##### INPUT DATA

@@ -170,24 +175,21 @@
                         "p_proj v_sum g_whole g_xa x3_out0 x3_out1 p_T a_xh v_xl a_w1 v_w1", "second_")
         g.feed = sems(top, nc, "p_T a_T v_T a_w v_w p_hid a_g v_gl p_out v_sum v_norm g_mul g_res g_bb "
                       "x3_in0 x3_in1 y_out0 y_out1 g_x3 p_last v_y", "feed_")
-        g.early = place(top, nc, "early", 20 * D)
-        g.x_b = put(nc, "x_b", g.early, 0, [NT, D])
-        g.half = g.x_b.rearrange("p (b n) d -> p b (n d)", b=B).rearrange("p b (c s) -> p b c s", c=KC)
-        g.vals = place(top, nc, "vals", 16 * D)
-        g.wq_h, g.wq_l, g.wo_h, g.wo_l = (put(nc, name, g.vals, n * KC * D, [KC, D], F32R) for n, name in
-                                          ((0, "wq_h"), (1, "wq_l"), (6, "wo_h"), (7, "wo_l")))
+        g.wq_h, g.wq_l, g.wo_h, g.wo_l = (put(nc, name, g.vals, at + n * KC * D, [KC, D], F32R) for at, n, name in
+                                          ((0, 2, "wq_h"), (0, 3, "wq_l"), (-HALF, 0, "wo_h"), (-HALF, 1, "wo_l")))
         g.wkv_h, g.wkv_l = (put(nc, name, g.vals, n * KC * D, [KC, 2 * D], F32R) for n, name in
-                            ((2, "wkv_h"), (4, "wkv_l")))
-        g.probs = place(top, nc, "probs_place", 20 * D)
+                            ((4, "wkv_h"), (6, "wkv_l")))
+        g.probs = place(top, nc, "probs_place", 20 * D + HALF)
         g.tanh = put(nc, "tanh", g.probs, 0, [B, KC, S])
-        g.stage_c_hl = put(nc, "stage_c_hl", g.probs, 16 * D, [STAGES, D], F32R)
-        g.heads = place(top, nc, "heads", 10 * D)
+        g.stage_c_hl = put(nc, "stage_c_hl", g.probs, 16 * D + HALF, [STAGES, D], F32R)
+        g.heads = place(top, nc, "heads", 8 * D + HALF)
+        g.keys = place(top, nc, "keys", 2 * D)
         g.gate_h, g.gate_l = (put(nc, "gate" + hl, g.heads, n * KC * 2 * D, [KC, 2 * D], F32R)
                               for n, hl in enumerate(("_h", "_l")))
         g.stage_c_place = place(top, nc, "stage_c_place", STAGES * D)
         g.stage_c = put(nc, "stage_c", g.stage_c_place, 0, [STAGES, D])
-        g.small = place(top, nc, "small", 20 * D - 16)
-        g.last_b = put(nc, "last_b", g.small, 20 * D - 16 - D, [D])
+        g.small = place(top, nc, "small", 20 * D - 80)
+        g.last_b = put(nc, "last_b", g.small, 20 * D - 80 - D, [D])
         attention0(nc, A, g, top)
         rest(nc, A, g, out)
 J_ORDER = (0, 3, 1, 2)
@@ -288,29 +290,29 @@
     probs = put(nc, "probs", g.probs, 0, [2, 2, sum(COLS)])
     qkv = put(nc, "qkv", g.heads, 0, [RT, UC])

##########

*TASK REQUIREMENTS*: Please give again the lines above between the line holding "at, n, name in" and the line holding "for n, hl in", inclusive, exactly as they are and with nothing added.

*EXERCISE RESULT*:
+        g.wq_h, g.wq_l, g.wo_h, g.wo_l = (put(nc, name, g.vals, at + n * KC * D, [KC, D], F32R) for at, n, name in
+                                          ((0, 2, "wq_h"), (0, 3, "wq_l"), (-HALF, 0, "wo_h"), (-HALF, 1, "wo_l")))
         g.wkv_h, g.wkv_l = (put(nc, name, g.vals, n * KC * D, [KC, 2 * D], F32R) for n, name in
-                            ((2, "wkv_h"), (4, "wkv_l")))
-        g.probs = place(top, nc, "probs_place", 20 * D)
+                            ((4, "wkv_h"), (6, "wkv_l")))
+        g.probs = place(top, nc, "probs_place", 20 * D + HALF)
         g.tanh = put(nc, "tanh", g.probs, 0, [B, KC, S])
-        g.stage_c_hl = put(nc, "stage_c_hl", g.probs, 16 * D, [STAGES, D], F32R)
-        g.heads = place(top, nc, "heads", 10 * D)
+        g.stage_c_hl = put(nc, "stage_c_hl", g.probs, 16 * D + HALF, [STAGES, D], F32R)
+        g.heads = place(top, nc, "heads", 8 * D + HALF)
+        g.keys = place(top, nc, "keys", 2 * D)
         g.gate_h, g.gate_l = (put(nc, "gate" + hl, g.heads, n * KC * 2 * D, [KC, 2 * D], F32R)
                               for n, hl in enumerate(("_h", "_l")))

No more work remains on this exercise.